In Philadelphia’s municipal election last November, the Inquirer reported, 197 out of 3,086 absentee ballots, or 6.4 percent, lacked secrecy envelopes.
What would this mean if the 6.4 percent applied to all the votes cast in 2020? Assuming that 37 percent of 2020 voters cast ballots by mail, as the Democracy Fund + UCLA Nationscape project expects, and assuming that turnout reaches or exceeds a projected 155 million, the 6.4 percent rejection rate for absentee ballots would mean that as many as 3.6 million votes nationwide would be rejected.
Taking it one step further.
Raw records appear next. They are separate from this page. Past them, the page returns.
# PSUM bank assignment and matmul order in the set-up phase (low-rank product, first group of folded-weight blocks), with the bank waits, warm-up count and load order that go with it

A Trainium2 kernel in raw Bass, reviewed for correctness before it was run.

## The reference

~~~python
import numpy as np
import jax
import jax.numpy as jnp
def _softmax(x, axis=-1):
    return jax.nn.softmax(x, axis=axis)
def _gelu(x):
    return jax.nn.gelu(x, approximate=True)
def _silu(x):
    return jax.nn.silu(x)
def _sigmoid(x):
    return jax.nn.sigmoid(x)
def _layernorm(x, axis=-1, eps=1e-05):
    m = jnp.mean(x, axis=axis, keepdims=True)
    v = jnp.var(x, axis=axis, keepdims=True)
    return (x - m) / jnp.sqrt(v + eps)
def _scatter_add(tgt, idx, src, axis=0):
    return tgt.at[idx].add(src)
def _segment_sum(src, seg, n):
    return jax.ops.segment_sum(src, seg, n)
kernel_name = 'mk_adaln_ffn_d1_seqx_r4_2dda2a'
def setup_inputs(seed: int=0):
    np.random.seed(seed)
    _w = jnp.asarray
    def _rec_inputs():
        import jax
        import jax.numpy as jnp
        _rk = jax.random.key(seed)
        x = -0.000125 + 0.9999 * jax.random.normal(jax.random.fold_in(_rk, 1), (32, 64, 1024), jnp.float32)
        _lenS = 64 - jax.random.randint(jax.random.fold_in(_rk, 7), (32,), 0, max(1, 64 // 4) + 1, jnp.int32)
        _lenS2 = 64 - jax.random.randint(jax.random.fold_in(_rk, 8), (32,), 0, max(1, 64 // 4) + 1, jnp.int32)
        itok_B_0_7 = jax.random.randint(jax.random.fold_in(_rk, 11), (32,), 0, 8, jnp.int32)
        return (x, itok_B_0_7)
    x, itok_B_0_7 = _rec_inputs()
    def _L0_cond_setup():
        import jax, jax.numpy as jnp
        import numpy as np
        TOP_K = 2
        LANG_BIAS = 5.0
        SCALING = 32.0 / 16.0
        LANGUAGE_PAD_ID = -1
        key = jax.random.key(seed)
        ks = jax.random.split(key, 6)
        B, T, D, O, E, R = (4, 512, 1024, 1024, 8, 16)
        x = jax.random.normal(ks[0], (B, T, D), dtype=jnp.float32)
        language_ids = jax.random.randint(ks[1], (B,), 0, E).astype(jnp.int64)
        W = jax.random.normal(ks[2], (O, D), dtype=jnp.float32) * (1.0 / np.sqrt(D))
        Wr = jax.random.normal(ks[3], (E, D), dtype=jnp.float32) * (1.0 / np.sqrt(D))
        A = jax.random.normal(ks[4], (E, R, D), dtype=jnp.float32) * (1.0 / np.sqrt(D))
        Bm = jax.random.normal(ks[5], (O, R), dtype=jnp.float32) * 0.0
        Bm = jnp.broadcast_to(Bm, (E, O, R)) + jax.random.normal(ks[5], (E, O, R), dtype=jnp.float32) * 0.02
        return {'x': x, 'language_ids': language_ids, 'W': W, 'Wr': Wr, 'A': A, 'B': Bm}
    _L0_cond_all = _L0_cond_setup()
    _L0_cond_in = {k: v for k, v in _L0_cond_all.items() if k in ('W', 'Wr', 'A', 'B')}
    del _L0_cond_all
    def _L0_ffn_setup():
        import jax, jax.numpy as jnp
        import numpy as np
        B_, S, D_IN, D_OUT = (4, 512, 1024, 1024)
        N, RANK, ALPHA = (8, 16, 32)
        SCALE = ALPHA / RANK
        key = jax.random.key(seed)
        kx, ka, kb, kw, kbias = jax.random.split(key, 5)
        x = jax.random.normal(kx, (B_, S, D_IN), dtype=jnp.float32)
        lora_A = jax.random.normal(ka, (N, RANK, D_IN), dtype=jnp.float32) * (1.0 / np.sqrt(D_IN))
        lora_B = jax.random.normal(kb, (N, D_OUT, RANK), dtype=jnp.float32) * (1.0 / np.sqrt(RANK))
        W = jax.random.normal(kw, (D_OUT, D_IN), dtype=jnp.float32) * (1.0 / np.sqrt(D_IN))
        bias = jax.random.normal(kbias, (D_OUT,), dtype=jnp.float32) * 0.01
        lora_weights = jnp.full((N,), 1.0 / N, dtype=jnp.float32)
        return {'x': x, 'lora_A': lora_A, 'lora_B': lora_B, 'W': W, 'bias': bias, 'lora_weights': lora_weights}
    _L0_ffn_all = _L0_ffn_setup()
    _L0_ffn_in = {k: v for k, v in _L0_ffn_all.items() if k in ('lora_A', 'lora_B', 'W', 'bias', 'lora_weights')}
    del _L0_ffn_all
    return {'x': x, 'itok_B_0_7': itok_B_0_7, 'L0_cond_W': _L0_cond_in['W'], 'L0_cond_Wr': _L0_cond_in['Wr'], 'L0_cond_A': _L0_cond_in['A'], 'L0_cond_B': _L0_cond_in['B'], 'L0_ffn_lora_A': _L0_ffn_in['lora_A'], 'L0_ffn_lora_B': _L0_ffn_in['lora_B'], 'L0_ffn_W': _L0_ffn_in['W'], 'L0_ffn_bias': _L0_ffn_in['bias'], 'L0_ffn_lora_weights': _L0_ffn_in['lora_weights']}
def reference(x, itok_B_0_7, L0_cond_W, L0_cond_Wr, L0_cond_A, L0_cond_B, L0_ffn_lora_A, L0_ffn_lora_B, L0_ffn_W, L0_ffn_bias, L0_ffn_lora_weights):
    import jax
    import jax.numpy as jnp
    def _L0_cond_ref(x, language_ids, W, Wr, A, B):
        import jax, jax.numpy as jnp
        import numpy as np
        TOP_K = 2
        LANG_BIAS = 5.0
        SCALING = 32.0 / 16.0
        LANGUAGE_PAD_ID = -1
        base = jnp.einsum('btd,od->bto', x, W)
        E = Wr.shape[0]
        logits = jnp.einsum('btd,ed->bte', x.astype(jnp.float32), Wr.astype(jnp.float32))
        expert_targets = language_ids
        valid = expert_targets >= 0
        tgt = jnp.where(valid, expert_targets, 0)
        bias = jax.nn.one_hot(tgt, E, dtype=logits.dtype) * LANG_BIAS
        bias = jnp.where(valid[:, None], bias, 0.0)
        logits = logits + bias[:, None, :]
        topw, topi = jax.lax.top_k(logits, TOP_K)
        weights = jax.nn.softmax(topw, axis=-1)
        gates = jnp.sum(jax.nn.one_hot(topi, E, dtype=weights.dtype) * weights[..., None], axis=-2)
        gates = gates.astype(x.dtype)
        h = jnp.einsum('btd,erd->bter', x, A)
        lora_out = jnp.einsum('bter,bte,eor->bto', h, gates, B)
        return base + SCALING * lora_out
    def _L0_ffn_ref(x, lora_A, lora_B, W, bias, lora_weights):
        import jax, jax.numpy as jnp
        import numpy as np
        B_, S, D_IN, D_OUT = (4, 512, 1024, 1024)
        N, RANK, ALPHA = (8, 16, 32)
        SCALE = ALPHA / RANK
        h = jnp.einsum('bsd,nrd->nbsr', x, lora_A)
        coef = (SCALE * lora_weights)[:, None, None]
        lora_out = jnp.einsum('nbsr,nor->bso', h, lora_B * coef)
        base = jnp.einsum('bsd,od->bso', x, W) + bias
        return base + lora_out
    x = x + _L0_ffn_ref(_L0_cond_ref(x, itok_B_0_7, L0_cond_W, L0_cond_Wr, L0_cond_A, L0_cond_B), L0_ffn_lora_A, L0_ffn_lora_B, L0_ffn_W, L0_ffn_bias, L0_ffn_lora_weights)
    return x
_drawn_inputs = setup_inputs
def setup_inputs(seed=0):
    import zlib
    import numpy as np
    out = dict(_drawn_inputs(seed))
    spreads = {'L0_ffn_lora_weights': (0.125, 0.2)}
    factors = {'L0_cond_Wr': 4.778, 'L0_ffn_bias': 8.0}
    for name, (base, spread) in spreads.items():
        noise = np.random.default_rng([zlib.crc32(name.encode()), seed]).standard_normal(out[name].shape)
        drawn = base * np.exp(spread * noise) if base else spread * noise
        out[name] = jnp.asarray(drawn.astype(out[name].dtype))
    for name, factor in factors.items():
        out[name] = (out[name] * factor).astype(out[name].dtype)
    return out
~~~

If, as the WSJ/NBC survey found, those voters favored Biden over Trump 74-20, that would mean roughly 2.7 million Biden votes would go uncounted, compared with roughly 735,000 Trump votes.
Despite these warning signs, Biden is better positioned than Trump with six weeks to go. Not only has the former vice president had the lead consistently, but many voters appear to be hardened in their commitments and unlikely to shift.
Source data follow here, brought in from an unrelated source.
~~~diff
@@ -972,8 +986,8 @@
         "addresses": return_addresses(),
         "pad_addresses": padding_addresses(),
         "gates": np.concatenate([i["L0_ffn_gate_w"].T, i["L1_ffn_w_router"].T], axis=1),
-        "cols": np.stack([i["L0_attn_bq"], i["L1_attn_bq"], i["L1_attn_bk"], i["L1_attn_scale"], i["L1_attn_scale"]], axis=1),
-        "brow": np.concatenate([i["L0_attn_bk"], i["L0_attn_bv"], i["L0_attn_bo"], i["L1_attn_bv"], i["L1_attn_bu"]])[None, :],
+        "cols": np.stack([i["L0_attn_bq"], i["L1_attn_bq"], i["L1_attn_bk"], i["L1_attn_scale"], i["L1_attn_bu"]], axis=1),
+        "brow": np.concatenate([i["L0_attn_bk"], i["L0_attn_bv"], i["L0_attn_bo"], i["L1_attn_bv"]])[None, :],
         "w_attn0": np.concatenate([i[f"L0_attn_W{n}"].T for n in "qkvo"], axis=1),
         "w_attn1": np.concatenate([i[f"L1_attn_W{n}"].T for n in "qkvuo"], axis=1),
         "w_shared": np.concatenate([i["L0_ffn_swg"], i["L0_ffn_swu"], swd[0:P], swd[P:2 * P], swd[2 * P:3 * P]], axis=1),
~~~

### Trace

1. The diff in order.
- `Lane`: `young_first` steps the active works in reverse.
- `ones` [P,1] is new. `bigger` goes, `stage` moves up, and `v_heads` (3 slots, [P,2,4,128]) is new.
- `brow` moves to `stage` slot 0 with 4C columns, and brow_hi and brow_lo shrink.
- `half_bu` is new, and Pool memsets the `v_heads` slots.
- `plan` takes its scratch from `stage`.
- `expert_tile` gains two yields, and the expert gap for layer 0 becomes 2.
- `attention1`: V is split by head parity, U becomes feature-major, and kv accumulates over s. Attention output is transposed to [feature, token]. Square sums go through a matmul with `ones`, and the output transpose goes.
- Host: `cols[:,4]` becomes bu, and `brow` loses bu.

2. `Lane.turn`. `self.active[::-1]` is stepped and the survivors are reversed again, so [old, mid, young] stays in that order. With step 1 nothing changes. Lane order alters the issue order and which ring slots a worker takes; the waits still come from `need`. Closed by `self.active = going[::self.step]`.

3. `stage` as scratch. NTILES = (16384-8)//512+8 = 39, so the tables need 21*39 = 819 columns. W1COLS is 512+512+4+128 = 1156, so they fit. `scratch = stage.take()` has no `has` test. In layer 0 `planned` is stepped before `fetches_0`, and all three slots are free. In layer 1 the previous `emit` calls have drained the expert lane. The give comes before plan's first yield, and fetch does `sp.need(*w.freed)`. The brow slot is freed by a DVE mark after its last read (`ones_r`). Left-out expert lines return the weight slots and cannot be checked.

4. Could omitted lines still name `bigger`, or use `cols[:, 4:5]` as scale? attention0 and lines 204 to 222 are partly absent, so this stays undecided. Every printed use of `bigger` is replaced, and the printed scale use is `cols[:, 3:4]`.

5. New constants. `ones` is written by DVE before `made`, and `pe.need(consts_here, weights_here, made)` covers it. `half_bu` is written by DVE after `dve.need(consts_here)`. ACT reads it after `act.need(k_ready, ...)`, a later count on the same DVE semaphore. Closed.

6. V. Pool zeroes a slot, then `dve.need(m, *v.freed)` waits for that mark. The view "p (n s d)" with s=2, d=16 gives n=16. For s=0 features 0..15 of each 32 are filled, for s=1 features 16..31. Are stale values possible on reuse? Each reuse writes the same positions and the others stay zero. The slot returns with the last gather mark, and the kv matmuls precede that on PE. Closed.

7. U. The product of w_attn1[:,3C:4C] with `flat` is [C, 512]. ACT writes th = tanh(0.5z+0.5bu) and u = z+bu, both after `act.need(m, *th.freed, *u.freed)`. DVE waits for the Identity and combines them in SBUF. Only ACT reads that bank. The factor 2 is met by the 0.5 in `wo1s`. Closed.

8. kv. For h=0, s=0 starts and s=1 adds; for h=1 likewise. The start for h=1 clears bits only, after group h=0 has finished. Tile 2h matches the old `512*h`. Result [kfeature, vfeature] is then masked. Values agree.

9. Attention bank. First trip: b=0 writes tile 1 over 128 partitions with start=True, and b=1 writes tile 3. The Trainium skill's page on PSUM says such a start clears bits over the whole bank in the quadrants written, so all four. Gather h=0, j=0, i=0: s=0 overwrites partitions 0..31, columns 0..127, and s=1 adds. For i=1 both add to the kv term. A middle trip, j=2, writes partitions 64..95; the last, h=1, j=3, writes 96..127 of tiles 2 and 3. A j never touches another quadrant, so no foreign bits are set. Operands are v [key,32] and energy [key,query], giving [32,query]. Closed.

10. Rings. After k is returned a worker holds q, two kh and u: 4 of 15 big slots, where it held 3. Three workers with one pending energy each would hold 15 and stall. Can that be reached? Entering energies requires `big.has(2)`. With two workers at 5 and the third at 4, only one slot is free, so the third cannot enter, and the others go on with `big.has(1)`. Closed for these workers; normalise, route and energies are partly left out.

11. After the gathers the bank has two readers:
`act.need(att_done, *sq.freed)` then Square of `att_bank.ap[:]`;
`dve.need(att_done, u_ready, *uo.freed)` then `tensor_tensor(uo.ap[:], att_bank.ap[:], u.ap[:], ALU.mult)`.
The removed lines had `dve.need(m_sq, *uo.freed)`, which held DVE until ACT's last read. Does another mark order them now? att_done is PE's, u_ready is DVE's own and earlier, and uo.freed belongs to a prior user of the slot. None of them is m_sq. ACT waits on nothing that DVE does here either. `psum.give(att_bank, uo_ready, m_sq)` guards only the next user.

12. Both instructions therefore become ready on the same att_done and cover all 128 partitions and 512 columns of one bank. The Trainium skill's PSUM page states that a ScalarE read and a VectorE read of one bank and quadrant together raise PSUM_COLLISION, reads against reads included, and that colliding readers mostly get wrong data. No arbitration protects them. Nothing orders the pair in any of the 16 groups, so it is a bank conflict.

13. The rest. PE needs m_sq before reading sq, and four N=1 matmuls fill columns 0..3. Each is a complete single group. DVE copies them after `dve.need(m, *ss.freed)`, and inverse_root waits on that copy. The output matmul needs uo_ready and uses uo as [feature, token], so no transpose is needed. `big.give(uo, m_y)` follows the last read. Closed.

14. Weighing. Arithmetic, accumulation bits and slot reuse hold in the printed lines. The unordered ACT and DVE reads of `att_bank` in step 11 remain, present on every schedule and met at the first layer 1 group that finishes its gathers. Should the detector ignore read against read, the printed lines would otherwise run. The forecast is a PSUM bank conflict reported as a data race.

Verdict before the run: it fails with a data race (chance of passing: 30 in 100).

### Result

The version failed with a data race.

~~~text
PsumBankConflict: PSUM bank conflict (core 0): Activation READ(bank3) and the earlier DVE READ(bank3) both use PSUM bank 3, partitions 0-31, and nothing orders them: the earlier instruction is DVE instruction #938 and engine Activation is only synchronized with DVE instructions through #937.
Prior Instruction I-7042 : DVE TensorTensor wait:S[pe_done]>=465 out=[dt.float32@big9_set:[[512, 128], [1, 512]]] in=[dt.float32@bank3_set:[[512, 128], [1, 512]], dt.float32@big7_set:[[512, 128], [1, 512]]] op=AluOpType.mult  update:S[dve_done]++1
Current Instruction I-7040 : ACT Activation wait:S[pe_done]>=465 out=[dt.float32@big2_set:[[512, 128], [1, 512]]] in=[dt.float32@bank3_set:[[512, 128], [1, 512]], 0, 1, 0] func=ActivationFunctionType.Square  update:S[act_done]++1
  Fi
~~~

One of the hurdles facing Trump is the racially divisive rhetoric he has lavished on voters over nearly four years in the White House.
His use of racist and anti-immigrant themes proved effective in 2016, but, surprisingly, many voters viewed him then as relatively moderate. That perception of Trump as a moderate made his hard-edged message more palatable to centrist voters.
Harry Enten wrote on FiveThirtyEight about the 2016 election, when Trump was running for president, that “more voters viewed Trump as liberal than any incoming GOP president since at least Ronald Reagan,” persuaded in part by his backing of LGBT rights, his support for infrastructure spending and his promise to preserve Social Security and Medicare.